:: Activity ::
Every entry in the data below needs to be repeated exactly.

*** Records Section Begins ***

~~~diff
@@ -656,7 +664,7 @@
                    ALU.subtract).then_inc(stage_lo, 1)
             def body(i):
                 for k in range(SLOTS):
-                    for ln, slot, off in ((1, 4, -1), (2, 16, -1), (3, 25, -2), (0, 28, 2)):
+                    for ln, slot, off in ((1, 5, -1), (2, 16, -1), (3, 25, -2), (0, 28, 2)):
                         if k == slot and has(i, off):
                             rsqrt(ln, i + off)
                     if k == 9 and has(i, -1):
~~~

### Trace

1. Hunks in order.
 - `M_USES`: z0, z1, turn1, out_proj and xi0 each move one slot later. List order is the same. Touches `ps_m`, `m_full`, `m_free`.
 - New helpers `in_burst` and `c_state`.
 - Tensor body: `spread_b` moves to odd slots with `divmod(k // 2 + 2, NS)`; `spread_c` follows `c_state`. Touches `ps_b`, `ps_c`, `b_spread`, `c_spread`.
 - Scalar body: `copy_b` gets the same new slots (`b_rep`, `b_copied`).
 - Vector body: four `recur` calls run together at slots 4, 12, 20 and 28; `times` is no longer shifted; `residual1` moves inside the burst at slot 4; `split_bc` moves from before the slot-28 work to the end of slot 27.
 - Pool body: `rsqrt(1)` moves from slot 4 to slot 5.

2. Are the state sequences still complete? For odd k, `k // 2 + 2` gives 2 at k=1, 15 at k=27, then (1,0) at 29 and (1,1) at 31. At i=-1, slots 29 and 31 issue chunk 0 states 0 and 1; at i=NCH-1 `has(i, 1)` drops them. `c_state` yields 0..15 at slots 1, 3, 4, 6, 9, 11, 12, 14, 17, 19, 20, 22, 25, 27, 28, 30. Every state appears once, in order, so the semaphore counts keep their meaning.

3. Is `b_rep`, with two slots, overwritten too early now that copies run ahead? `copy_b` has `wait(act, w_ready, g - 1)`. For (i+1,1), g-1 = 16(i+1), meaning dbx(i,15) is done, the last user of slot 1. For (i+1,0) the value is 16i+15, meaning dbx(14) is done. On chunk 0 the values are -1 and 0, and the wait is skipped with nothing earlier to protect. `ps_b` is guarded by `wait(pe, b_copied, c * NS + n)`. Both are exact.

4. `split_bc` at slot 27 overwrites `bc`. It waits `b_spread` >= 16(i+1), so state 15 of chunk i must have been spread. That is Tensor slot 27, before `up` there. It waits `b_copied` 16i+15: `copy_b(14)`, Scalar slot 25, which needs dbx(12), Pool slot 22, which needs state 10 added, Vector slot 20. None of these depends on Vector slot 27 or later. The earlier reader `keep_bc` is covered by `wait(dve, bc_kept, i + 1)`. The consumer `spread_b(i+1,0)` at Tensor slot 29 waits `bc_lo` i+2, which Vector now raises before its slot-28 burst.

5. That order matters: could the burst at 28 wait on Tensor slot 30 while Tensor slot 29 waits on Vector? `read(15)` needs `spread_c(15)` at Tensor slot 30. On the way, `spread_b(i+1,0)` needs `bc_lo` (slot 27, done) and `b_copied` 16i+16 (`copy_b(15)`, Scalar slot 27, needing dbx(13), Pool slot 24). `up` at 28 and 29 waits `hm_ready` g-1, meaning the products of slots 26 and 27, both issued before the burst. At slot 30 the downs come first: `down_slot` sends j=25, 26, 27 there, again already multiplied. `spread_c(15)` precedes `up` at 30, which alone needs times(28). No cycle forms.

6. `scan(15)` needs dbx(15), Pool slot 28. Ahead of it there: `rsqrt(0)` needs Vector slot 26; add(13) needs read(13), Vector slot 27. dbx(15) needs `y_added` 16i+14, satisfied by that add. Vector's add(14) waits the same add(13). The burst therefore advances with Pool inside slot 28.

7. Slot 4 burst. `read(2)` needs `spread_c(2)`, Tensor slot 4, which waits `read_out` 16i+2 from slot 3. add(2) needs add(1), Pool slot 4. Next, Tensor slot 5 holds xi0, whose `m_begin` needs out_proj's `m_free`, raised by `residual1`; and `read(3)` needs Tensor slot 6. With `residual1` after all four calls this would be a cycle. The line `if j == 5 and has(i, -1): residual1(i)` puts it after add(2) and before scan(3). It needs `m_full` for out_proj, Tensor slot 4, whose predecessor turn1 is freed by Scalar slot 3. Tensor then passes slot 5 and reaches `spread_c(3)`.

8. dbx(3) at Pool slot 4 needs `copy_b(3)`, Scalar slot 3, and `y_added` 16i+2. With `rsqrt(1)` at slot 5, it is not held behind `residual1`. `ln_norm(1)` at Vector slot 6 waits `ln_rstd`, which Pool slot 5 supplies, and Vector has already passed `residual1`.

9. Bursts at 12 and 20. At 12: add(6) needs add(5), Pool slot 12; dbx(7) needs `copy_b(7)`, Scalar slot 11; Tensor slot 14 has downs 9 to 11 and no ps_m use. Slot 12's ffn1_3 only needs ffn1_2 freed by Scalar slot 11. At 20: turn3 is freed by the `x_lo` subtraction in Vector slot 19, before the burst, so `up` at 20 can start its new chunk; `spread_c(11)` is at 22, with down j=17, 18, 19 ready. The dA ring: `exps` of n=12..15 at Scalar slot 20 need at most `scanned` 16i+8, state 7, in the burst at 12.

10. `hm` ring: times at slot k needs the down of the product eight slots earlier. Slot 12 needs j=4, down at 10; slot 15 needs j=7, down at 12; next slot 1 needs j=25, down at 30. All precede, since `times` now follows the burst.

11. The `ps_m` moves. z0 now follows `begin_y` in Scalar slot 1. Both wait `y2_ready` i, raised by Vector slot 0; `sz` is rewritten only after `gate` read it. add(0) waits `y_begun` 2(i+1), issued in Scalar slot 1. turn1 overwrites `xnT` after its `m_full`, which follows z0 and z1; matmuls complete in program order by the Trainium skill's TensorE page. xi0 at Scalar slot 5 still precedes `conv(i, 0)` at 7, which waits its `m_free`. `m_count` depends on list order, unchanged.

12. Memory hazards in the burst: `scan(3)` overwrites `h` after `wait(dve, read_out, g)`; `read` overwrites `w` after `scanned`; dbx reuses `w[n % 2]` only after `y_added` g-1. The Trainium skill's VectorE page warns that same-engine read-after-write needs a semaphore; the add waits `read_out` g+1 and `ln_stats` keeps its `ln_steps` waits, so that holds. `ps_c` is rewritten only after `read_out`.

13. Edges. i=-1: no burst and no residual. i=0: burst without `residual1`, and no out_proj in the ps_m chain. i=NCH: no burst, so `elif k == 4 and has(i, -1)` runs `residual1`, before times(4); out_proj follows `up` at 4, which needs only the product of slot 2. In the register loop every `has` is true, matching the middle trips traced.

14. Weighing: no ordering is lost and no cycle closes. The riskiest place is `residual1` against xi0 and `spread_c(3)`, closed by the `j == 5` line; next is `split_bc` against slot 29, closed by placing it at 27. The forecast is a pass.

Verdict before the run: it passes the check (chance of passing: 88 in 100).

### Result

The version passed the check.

*** Records Section Ends ***

:: Your solution ::
~~~diff
@@ -656,7 +664,7 @@
                    ALU.subtract).then_inc(stage_lo, 1)
             def body(i):
                 for k in range(SLOTS):
-                    for ln, slot, off in ((1, 4, -1), (2, 16, -1), (3, 25, -2), (0, 28, 2)):
+                    for ln, slot, off in ((1, 5, -1), (2, 16, -1), (3, 25, -2), (0, 28, 2)):
                         if k == slot and has(i, off):
                             rsqrt(ln, i + off)
                     if k == 9 and has(i, -1):
~~~

### Trace

1. Hunks in order.
 - `M_USES`: z0, z1, turn1, out_proj and xi0 each move one slot later. List order is the same. Touches `ps_m`, `m_full`, `m_free`.
 - New helpers `in_burst` and `c_state`.
 - Tensor body: `spread_b` moves to odd slots with `divmod(k // 2 + 2, NS)`; `spread_c` follows `c_state`. Touches `ps_b`, `ps_c`, `b_spread`, `c_spread`.
 - Scalar body: `copy_b` gets the same new slots (`b_rep`, `b_copied`).
 - Vector body: four `recur` calls run together at slots 4, 12, 20 and 28; `times` is no longer shifted; `residual1` moves inside the burst at slot 4; `split_bc` moves from before the slot-28 work to the end of slot 27.
 - Pool body: `rsqrt(1)` moves from slot 4 to slot 5.

2. Are the state sequences still complete? For odd k, `k // 2 + 2` gives 2 at k=1, 15 at k=27, then (1,0) at 29 and (1,1) at 31. At i=-1, slots 29 and 31 issue chunk 0 states 0 and 1; at i=NCH-1 `has(i, 1)` drops them. `c_state` yields 0..15 at slots 1, 3, 4, 6, 9, 11, 12, 14, 17, 19, 20, 22, 25, 27, 28, 30. Every state appears once, in order, so the semaphore counts keep their meaning.

3. Is `b_rep`, with two slots, overwritten too early now that copies run ahead? `copy_b` has `wait(act, w_ready, g - 1)`. For (i+1,1), g-1 = 16(i+1), meaning dbx(i,15) is done, the last user of slot 1. For (i+1,0) the value is 16i+15, meaning dbx(14) is done. On chunk 0 the values are -1 and 0, and the wait is skipped with nothing earlier to protect. `ps_b` is guarded by `wait(pe, b_copied, c * NS + n)`. Both are exact.

4. `split_bc` at slot 27 overwrites `bc`. It waits `b_spread` >= 16(i+1), so state 15 of chunk i must have been spread. That is Tensor slot 27, before `up` there. It waits `b_copied` 16i+15: `copy_b(14)`, Scalar slot 25, which needs dbx(12), Pool slot 22, which needs state 10 added, Vector slot 20. None of these depends on Vector slot 27 or later. The earlier reader `keep_bc` is covered by `wait(dve, bc_kept, i + 1)`. The consumer `spread_b(i+1,0)` at Tensor slot 29 waits `bc_lo` i+2, which Vector now raises before its slot-28 burst.

5. That order matters: could the burst at 28 wait on Tensor slot 30 while Tensor slot 29 waits on Vector? `read(15)` needs `spread_c(15)` at Tensor slot 30. On the way, `spread_b(i+1,0)` needs `bc_lo` (slot 27, done) and `b_copied` 16i+16 (`copy_b(15)`, Scalar slot 27, needing dbx(13), Pool slot 24). `up` at 28 and 29 waits `hm_ready` g-1, meaning the products of slots 26 and 27, both issued before the burst. At slot 30 the downs come first: `down_slot` sends j=25, 26, 27 there, again already multiplied. `spread_c(15)` precedes `up` at 30, which alone needs times(28). No cycle forms.

6. `scan(15)` needs dbx(15), Pool slot 28. Ahead of it there: `rsqrt(0)` needs Vector slot 26; add(13) needs read(13), Vector slot 27. dbx(15) needs `y_added` 16i+14, satisfied by that add. Vector's add(14) waits the same add(13). The burst therefore advances with Pool inside slot 28.

7. Slot 4 burst. `read(2)` needs `spread_c(2)`, Tensor slot 4, which waits `read_out` 16i+2 from slot 3. add(2) needs add(1), Pool slot 4. Next, Tensor slot 5 holds xi0, whose `m_begin` needs out_proj's `m_free`, raised by `residual1`; and `read(3)` needs Tensor slot 6. With `residual1` after all four calls this would be a cycle. The line `if j == 5 and has(i, -1): residual1(i)` puts it after add(2) and before scan(3). It needs `m_full` for out_proj, Tensor slot 4, whose predecessor turn1 is freed by Scalar slot 3. Tensor then passes slot 5 and reaches `spread_c(3)`.

8. dbx(3) at Pool slot 4 needs `copy_b(3)`, Scalar slot 3, and `y_added` 16i+2. With `rsqrt(1)` at slot 5, it is not held behind `residual1`. `ln_norm(1)` at Vector slot 6 waits `ln_rstd`, which Pool slot 5 supplies, and Vector has already passed `residual1`.

9. Bursts at 12 and 20. At 12: add(6) needs add(5), Pool slot 12; dbx(7) needs `copy_b(7)`, Scalar slot 11; Tensor slot 14 has downs 9 to 11 and no ps_m use. Slot 12's ffn1_3 only needs ffn1_2 freed by Scalar slot 11. At 20: turn3 is freed by the `x_lo` subtraction in Vector slot 19, before the burst, so `up` at 20 can start its new chunk; `spread_c(11)` is at 22, with down j=17, 18, 19 ready. The dA ring: `exps` of n=12..15 at Scalar slot 20 need at most `scanned` 16i+8, state 7, in the burst at 12.

10. `hm` ring: times at slot k needs the down of the product eight slots earlier. Slot 12 needs j=4, down at 10; slot 15 needs j=7, down at 12; next slot 1 needs j=25, down at 30. All precede, since `times` now follows the burst.

11. The `ps_m` moves. z0 now follows `begin_y` in Scalar slot 1. Both wait `y2_ready` i, raised by Vector slot 0; `sz` is rewritten only after `gate` read it. add(0) waits `y_begun` 2(i+1), issued in Scalar slot 1. turn1 overwrites `xnT` after its `m_full`, which follows z0 and z1; matmuls complete in program order by the Trainium skill's TensorE page. xi0 at Scalar slot 5 still precedes `conv(i, 0)` at 7, which waits its `m_free`. `m_count` depends on list order, unchanged.

12. Memory hazards in the burst: `scan(3)` overwrites `h` after `wait(dve, read_out, g)`; `read` overwrites `w` after `scanned`; dbx reuses `w[n % 2]` only after `y_added` g-1. The Trainium skill's VectorE page warns that same-engine read-after-write needs a semaphore; the add waits `read_out` g+1 and `ln_stats` keeps its `ln_steps` waits, so that holds. `ps_c` is rewritten only after `read_out`.

13. Edges. i=-1: no burst and no residual. i=0: burst without `residual1`, and no out_proj in the ps_m chain. i=NCH: no burst, so `elif k == 4 and has(i, -1)` runs `residual1`, before times(4); out_proj follows `up` at 4, which needs only the product of slot 2. In the register loop every `has` is true, matching the middle trips traced.

14. Weighing: no ordering is lost and no cycle closes. The riskiest place is `residual1` against xi0 and `spread_c(3)`, closed by the `j == 5` line; next is `split_bc` against slot 29, closed by placing it at 27. The forecast is a pass.

Verdict before the run: it passes the check (chance of passing: 88 in 100).

### Result

The version passed the check.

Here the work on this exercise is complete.